I was so damn concerned about Austin, I just wished he would have let me come into that old building with him. Anxiety overtook my body as I sat in my SUV, checking the time on my phone every minute, checking my rear-view mirror as well.

I desperately needed to know what Austin wanted to ask the The Elders. They werewolves in our pack with too much wisdom, they knew things that I'm quite positive I didn't want to know. They were almost superior to even Austin, The Alpha of the Blue Creek Pack.

I sighed while feeling overwhelming nervousness. I didn't have a reason to be nervous, although Austin did. I wondered if I was channeling my mates feelings. I couldn't tell because I hadn't felt that in so long.

I played with my hair as I waited for Austin to come back out, throwing it up into a tight pony tail before taking it out and runny my fingers through my hair. I didn't like how it looked and for some reason, I was momentarily self conscious of what he thought of me. I wanted him to think I was still as beautiful as I use to be when we were younger, happier.

I wanted so badly for our relationship to work out. In the end, if it didn't; I would never be happy without him anyway. It was a scary thought. To have your happiness totally dependent on someone else.

He came out in an hour. By that time I had nervously bit my lips until they were not in good shape. If he wanted to kiss me, they would no longer be smooth. Why was I so stressed?

I saw him coming to me and the steady pace that his chair allowed, and my heart sped. As he got closer, more details of his expression were revealed. I hoped for the best. I sucked my lips in and braced myself for the news as he approached. I quickly got out of the car to help him in, willing him with my eyes to tell me everything.

The thing was though, that I wasn't positive I even wanted to know. Sure, I had held out all hope that Austin could make a full recovery. I had been banking on the faraway dream of Austin waking up one day, with the ability to walk again. Many times I imagined him striding through our home, a big black garbage bag in his hand, throwing away every empty bottle of alcohol into it; I imagined him never looking back. Never casting a thought back on the hell we had lived in.

But it was a dream. Hope always turned into hopelessness. It was a toxic cycle in my mind. Almost worse than accepting the truth. Wolf's Bane was stronger than werewolves. It was stronger than us. Now the thought nagged at me again. But was the poison stronger than them? Than The Elders?

"Austin, is everything okay?" I inquired after we were both settled in for the drive back home.

"I don't know."

His response left me chilled. Not the words he said, but the tone they came out in. I was angry. Every time this anger boiled up inside me, I fought it.
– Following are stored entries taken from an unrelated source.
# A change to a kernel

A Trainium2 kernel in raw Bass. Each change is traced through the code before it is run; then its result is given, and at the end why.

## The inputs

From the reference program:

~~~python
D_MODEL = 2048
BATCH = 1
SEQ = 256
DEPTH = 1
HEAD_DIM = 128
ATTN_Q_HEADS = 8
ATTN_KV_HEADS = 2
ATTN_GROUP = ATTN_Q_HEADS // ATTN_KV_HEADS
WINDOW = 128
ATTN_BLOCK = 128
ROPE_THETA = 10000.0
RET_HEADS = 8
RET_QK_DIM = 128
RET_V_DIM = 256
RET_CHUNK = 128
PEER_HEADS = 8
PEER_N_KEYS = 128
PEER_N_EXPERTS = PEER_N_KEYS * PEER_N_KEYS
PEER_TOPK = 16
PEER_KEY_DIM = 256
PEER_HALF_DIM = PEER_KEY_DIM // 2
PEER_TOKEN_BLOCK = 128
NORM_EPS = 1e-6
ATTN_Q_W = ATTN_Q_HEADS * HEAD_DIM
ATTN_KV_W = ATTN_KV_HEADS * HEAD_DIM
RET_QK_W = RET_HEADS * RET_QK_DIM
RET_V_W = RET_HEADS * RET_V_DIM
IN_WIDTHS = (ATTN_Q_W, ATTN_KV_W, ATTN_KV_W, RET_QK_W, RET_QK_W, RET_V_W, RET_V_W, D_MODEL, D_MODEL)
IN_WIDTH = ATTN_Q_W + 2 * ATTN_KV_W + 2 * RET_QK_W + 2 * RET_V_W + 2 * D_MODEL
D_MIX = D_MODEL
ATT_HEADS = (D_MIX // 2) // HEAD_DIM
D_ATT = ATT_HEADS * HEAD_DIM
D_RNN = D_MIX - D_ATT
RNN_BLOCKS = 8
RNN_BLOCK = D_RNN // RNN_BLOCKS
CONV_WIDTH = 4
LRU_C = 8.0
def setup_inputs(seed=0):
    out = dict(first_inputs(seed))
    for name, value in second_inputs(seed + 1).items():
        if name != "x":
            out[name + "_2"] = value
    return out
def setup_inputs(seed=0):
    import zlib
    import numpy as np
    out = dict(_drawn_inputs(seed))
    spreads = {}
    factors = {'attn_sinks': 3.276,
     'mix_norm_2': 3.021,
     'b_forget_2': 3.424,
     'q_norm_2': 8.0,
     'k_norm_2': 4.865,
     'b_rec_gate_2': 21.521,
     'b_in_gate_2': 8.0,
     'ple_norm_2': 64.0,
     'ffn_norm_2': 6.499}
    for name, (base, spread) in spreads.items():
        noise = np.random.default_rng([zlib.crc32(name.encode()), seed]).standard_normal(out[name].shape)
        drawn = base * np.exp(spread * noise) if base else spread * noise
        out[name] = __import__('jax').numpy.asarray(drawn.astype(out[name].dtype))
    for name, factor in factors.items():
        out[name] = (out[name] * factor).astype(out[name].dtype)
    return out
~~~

I couldn't be angry with Austin when it wasn't his fault. It was mine. No matter how many hours I spent in therapy trying to "understand that I wasn't the one to blame" I knew it would always be me. I would always be the reason for my mate's struggles. Now, at least.
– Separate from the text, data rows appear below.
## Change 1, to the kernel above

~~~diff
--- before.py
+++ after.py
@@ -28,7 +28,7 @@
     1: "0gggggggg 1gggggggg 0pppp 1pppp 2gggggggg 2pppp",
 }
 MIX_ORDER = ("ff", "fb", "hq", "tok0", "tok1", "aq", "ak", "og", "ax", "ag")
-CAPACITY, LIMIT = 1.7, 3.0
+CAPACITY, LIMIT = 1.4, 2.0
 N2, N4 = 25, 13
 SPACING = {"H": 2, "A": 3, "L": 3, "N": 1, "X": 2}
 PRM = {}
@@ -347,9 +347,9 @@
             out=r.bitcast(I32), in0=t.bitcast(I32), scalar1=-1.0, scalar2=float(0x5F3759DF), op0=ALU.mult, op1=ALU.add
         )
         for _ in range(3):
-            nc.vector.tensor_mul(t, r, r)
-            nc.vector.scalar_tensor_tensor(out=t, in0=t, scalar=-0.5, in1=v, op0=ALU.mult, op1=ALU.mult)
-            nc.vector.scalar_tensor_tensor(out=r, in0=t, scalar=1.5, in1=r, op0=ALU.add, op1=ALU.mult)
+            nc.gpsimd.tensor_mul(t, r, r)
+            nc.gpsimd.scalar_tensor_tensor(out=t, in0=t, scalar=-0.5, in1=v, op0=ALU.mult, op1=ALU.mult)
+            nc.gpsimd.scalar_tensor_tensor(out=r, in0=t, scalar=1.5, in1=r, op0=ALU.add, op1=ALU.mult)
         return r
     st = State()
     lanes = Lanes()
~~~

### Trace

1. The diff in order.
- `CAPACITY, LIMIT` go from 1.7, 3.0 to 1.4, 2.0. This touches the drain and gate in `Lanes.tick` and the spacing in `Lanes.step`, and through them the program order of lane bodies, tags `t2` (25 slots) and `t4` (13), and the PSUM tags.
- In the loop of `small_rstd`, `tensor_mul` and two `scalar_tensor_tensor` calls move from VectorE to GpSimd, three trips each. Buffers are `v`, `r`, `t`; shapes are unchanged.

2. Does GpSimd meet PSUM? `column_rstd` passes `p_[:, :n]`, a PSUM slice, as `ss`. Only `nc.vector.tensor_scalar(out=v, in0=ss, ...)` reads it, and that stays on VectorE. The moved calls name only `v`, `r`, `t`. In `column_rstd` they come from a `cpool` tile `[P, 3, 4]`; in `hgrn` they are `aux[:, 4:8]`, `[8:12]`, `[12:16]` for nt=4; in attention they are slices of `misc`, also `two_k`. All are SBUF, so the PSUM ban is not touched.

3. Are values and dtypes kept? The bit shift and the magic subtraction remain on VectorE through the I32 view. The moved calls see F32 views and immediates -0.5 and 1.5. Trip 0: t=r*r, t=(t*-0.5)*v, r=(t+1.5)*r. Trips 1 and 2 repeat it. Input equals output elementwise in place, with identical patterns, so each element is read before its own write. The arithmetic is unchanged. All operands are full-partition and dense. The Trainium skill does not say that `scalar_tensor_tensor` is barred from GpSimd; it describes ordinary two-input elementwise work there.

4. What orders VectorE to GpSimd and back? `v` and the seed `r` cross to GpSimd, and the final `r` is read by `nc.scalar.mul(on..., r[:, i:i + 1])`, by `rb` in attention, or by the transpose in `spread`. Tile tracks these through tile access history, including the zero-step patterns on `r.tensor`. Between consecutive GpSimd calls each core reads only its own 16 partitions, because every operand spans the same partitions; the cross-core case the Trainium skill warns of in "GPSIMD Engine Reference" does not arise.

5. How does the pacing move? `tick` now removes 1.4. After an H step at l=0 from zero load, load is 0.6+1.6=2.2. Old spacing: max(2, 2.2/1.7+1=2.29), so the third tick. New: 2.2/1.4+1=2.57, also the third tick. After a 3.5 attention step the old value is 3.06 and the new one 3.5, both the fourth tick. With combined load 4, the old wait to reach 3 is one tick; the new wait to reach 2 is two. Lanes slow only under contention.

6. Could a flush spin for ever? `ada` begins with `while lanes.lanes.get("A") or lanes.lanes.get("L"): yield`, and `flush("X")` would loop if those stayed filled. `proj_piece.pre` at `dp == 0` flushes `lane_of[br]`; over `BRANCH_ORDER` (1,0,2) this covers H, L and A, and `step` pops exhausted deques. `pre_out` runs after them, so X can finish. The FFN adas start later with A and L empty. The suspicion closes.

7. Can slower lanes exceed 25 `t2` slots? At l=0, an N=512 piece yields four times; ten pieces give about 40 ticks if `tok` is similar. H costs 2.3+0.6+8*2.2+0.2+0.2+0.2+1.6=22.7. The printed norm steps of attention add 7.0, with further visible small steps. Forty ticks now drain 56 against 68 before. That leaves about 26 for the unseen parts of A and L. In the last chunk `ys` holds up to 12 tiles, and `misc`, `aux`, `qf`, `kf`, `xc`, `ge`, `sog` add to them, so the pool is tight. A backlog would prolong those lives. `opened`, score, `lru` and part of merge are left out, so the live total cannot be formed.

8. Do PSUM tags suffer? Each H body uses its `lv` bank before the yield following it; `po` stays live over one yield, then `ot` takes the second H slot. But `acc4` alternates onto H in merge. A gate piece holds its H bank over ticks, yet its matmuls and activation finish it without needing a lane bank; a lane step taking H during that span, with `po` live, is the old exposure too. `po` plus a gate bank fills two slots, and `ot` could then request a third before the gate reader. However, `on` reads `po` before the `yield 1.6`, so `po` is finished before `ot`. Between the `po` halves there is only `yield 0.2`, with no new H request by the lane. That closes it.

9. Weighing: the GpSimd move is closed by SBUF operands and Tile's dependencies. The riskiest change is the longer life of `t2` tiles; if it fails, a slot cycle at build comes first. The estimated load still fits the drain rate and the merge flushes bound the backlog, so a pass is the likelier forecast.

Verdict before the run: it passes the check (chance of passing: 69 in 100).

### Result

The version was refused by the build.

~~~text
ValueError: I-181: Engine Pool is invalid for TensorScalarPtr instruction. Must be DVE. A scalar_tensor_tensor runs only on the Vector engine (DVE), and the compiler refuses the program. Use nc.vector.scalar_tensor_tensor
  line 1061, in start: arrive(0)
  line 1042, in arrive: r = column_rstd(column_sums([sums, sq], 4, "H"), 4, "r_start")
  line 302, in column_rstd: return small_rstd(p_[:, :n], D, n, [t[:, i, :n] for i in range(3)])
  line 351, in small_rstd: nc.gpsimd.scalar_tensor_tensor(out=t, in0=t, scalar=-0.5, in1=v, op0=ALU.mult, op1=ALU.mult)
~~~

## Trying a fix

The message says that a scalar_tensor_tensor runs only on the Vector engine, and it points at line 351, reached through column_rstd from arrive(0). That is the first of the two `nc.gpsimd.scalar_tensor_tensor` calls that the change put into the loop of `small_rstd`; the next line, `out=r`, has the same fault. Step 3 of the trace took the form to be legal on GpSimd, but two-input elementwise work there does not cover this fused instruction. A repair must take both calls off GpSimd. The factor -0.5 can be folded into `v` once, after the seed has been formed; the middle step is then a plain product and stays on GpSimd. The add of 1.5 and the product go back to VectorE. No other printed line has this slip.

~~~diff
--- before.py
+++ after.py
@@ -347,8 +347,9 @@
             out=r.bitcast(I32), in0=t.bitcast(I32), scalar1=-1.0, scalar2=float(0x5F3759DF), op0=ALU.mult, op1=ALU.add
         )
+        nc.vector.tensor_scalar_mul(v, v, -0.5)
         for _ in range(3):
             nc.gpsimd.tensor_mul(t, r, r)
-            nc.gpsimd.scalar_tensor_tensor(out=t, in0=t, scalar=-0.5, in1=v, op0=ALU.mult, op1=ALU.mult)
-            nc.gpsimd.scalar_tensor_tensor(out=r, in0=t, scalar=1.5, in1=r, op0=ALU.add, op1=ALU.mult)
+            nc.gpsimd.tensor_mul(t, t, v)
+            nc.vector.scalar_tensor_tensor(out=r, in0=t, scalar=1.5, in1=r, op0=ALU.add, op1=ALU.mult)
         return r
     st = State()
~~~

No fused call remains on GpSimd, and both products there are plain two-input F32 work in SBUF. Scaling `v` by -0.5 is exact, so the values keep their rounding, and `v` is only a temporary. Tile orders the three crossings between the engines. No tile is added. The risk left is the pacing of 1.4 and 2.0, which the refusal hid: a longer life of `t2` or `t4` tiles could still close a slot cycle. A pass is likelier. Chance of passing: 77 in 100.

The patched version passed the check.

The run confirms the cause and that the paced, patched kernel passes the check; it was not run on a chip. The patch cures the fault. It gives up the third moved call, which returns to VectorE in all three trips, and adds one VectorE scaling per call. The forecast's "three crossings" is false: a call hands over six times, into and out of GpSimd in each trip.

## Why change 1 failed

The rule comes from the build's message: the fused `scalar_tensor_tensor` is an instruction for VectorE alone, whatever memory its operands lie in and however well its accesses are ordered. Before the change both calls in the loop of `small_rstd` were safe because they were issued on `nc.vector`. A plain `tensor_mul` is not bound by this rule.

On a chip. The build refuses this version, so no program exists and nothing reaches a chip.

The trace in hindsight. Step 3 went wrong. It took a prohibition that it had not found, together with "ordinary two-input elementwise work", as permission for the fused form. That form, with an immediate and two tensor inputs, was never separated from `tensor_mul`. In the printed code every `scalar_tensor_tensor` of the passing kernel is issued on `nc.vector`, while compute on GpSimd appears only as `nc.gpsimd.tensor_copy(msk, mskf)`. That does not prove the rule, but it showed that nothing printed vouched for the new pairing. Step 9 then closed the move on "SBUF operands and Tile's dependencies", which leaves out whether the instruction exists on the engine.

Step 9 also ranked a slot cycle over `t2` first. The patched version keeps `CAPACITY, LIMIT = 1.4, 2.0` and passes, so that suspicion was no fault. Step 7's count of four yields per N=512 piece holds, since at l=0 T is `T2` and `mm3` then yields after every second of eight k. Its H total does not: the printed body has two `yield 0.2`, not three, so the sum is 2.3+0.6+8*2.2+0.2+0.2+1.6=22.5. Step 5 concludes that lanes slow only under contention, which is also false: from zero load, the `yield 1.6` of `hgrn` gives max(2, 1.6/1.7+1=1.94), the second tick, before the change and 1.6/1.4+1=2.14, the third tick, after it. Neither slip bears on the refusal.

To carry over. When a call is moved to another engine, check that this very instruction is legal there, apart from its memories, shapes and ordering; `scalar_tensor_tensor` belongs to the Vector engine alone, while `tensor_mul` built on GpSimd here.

I wondered what conspired in that building. But I didn't ask, because I didn't know how to. Did he ask them to summon her? Would they even oblige to his request with the stacks of unfulfilled duties that piled up each year Austin sat in his chair? Maybe they realized how badly our pack needed this miracle. Surely they would help.
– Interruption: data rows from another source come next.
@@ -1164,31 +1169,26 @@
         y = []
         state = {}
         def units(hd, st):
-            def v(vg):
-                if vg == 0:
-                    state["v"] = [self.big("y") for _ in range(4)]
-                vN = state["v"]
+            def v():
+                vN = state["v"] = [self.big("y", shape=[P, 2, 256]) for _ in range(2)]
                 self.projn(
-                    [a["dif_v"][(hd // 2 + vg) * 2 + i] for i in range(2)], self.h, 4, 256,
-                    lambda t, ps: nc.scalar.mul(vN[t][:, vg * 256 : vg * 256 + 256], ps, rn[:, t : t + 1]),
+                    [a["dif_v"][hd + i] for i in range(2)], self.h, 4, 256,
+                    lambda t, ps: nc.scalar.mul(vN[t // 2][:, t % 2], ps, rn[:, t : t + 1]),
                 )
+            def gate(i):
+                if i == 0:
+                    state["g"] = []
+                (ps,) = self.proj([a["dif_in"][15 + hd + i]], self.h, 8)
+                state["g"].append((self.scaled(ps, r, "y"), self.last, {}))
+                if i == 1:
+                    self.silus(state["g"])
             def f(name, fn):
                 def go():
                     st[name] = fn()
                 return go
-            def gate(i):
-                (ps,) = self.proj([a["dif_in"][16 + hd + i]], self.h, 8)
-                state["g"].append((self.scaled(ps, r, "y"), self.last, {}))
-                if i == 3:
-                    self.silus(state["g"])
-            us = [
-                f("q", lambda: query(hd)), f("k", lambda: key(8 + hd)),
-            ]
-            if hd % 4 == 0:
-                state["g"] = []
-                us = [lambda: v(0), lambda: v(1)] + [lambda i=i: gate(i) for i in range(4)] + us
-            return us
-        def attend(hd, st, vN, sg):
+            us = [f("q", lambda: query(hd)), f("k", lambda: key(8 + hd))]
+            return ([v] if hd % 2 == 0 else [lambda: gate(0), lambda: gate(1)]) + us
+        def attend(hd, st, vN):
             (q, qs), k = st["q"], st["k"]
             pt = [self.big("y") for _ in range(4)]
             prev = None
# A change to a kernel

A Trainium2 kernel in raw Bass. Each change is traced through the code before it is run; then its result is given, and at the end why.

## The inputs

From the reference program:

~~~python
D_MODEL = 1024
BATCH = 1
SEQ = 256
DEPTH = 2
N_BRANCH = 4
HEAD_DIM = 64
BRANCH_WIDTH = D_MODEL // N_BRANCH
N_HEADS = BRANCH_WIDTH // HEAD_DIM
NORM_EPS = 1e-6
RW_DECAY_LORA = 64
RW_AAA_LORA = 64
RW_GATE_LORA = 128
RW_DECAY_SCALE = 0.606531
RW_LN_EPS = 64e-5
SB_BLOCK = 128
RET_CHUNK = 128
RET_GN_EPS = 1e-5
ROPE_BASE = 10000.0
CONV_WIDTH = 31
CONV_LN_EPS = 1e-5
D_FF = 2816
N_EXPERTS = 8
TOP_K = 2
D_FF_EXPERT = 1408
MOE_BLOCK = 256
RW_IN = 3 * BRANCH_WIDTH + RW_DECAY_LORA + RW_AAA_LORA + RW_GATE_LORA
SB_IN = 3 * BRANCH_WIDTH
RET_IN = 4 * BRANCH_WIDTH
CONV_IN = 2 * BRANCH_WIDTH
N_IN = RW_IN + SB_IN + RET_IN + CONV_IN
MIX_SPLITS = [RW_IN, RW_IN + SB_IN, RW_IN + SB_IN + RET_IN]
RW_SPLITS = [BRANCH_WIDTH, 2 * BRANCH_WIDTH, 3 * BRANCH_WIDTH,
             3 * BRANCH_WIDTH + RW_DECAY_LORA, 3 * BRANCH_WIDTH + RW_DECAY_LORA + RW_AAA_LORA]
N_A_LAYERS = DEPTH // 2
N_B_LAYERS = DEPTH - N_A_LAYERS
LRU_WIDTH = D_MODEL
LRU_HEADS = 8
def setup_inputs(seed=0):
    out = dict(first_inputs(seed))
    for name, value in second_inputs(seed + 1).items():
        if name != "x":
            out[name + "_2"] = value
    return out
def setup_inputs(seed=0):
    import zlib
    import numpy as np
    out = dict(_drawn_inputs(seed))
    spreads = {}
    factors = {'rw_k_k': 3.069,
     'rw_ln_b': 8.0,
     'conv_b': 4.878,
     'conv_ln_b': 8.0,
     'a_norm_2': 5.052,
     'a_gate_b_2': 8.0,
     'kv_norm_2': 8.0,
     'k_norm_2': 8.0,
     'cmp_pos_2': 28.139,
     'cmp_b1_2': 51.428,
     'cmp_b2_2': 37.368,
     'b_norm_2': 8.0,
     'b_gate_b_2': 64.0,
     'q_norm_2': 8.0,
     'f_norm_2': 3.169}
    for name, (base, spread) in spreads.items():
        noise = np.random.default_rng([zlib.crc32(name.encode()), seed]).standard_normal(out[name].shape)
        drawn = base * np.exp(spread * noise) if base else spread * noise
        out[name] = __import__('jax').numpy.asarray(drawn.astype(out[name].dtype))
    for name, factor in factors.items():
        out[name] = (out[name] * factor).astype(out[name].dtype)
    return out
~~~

"What did you say? What did they say?" I wondered, briefly glancing at him. He was relaxed. That was good.

"They said that I'm not the only werewolf who needs the same miracle from the The Goddess. They asked me, why I thought I deserved it more than a sixteen year old she wolf who was attacked by a rogue and left to die, in the Forrest outside Manhattan for a week with no help."

I was speechless. Why would The Goddess choose Austin? I couldn't think of a reason. Austin had proved to be the least deserving of something so rare and powerful. He'd been an unbearable jerk to me ever since the tragic accident. It broke my heart that Austin was cursed; doomed in a way. Still, I had to hope that maybe our family was the family that deserved a miracle straight from the Moon Goddess herself.

"When will you know, Austin?" I asked him softly. My eyes remained on the road, and my grip on the steering wheel tightened.

I had seen hope inside of my husband, inside of my mate before. That moment we had earlier, it was so far gone, the absence of it left an ache in my soul. I didn't even know how to continue as we drove down the windy road, back to our old life. When would something ever change? Was this really how my life turned out?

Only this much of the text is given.